Contact information
Instructor: Kerby Shedden (kshedden@umich.edu)
Instructor office: 277 West Hall
Instructor office hours: 3-4 Monday, 11:30-12:30 Thursday; course-related emails are welcome
GSI: Ketian Yu (yukt@umich.edu)
GSI office hours: Thursday 2-5, 1720 Chemistry
Key dates
In-class exam: Tuesday, October 25th
Project due: TBD
Final exam: Tuesday December 20th, 4-6
Grading information:
In-class exam: 20%
Final exam: 30%
Project: 20%
~6 homework sets: 30%
Pre-requisites:
You should have taken an intermediate applied statistics course such as U-M Stat 500, and you should be comfortable programming in at least one programming language.
Course description:
Statistics 506 covers a variety of topics related to the use of computing in data management and data analysis. We will cover the topics listed below, as well as a number of case studies.

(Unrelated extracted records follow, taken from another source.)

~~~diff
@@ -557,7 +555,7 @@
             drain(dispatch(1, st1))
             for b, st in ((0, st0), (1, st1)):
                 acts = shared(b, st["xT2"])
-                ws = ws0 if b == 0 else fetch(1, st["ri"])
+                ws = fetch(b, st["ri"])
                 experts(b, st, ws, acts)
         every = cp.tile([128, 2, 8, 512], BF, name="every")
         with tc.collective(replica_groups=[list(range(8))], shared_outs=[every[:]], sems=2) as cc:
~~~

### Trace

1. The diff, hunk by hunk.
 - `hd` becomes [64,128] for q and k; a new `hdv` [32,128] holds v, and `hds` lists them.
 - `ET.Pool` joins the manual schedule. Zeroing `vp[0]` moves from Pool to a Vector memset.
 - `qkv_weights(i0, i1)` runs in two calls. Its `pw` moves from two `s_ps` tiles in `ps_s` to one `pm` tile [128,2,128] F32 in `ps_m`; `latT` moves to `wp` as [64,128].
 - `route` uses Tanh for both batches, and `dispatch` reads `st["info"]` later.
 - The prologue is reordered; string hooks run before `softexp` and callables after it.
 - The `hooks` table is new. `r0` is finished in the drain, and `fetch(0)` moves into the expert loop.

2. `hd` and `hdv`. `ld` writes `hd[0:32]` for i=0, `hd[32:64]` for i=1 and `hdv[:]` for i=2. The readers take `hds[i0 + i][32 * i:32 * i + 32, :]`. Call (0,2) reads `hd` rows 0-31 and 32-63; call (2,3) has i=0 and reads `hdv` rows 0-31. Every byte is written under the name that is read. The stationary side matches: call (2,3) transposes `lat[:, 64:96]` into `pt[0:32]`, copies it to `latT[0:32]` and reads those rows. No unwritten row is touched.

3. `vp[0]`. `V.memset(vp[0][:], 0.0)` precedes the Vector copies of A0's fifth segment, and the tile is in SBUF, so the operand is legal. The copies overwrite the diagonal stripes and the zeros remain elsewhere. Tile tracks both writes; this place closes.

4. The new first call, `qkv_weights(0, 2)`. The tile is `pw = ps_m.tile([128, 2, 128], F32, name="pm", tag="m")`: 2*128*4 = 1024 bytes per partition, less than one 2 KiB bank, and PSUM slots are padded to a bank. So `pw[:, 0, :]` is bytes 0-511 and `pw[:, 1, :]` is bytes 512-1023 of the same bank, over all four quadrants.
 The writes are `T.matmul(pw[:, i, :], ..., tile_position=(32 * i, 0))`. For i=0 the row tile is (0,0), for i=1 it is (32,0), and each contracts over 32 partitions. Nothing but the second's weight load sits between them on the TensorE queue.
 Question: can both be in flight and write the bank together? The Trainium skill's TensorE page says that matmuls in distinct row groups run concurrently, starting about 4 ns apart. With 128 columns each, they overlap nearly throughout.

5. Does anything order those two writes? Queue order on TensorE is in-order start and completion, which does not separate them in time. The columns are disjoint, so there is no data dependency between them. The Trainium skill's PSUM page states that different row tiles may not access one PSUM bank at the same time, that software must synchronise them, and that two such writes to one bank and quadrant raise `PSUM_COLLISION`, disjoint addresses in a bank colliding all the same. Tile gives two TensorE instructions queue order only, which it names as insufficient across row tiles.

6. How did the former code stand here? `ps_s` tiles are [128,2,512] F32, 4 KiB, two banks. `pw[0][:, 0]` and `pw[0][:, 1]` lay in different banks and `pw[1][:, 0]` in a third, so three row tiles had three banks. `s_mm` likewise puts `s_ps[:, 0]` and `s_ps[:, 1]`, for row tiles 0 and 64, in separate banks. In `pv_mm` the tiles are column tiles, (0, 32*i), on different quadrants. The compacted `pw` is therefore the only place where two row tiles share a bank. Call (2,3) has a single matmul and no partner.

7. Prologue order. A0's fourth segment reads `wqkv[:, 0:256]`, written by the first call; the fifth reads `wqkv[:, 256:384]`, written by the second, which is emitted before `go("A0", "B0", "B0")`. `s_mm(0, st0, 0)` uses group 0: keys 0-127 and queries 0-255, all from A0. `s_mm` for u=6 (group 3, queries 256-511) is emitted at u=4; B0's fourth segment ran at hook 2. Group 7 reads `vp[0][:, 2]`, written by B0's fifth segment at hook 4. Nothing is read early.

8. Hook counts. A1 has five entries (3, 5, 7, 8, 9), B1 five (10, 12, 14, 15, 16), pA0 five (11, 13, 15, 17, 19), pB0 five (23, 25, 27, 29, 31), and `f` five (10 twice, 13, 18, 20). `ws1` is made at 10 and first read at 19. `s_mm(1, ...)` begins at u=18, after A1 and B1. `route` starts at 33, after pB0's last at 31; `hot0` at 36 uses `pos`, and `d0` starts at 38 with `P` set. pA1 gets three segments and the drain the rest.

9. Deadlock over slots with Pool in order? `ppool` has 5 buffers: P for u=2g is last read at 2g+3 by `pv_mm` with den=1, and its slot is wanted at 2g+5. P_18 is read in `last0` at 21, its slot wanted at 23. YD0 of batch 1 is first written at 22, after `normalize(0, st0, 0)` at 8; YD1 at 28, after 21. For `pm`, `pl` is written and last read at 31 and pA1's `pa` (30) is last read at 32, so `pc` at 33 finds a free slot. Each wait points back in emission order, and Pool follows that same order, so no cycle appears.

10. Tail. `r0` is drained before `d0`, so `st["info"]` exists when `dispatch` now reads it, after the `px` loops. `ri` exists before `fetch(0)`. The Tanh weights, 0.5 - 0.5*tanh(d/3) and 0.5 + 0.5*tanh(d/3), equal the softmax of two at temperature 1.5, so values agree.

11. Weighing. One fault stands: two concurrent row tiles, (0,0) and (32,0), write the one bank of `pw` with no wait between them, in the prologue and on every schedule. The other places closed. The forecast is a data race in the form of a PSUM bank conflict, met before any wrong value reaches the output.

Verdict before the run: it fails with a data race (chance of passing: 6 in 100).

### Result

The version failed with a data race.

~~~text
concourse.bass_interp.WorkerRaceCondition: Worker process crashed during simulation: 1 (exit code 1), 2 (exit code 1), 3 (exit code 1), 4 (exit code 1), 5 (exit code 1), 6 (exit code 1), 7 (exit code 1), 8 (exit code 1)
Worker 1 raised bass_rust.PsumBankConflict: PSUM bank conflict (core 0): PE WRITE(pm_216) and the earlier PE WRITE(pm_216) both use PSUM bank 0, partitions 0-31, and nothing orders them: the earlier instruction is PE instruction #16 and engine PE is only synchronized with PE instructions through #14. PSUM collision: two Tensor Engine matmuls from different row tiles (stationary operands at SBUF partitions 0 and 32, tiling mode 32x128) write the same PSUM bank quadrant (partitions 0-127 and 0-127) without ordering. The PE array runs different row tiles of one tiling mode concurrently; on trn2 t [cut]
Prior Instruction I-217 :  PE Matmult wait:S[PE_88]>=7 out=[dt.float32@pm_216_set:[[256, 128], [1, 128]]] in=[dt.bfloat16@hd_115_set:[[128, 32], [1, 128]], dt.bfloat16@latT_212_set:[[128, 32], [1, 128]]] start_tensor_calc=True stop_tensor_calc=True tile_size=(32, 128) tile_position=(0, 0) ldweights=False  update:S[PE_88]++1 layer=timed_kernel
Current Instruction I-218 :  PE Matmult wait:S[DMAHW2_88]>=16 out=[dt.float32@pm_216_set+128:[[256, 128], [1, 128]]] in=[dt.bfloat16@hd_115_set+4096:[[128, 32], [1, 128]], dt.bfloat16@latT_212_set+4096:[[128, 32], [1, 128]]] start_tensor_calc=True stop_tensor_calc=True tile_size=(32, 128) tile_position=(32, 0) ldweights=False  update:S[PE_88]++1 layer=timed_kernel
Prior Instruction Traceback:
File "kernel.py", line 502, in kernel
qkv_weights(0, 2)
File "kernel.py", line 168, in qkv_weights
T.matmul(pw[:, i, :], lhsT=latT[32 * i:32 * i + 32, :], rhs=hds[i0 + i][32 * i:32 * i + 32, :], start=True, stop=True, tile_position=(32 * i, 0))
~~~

Overview of computing languages for working with data
Basic use of the Linux shell and utilities
Basic Stata
Basic computer architecture and networking
Basic data structures and algorithms
Basic R
Data file formats and data containers
Indexed data structures
Merging data
dplyr and other tools for split/apply/combine in R
Basic numerical linear algebra and other key numerical algorithms
Testing, verification and reproducibility of computing-based data analyses
Vectorization
R internals
Profiling and debugging in R
Basic SAS
Maintenance, extensibility, and documentation of code; designing code libraries for re-use
Working with text data
Working with geospatial data
SQL
Distributed, concurrent, and parallel computing
Apache Spark and Hadoop
Computing resources
All the software used in this course is available without charge to U-M students. Some of the software (e.g. R) is open source and you can download and run it on your personal machine.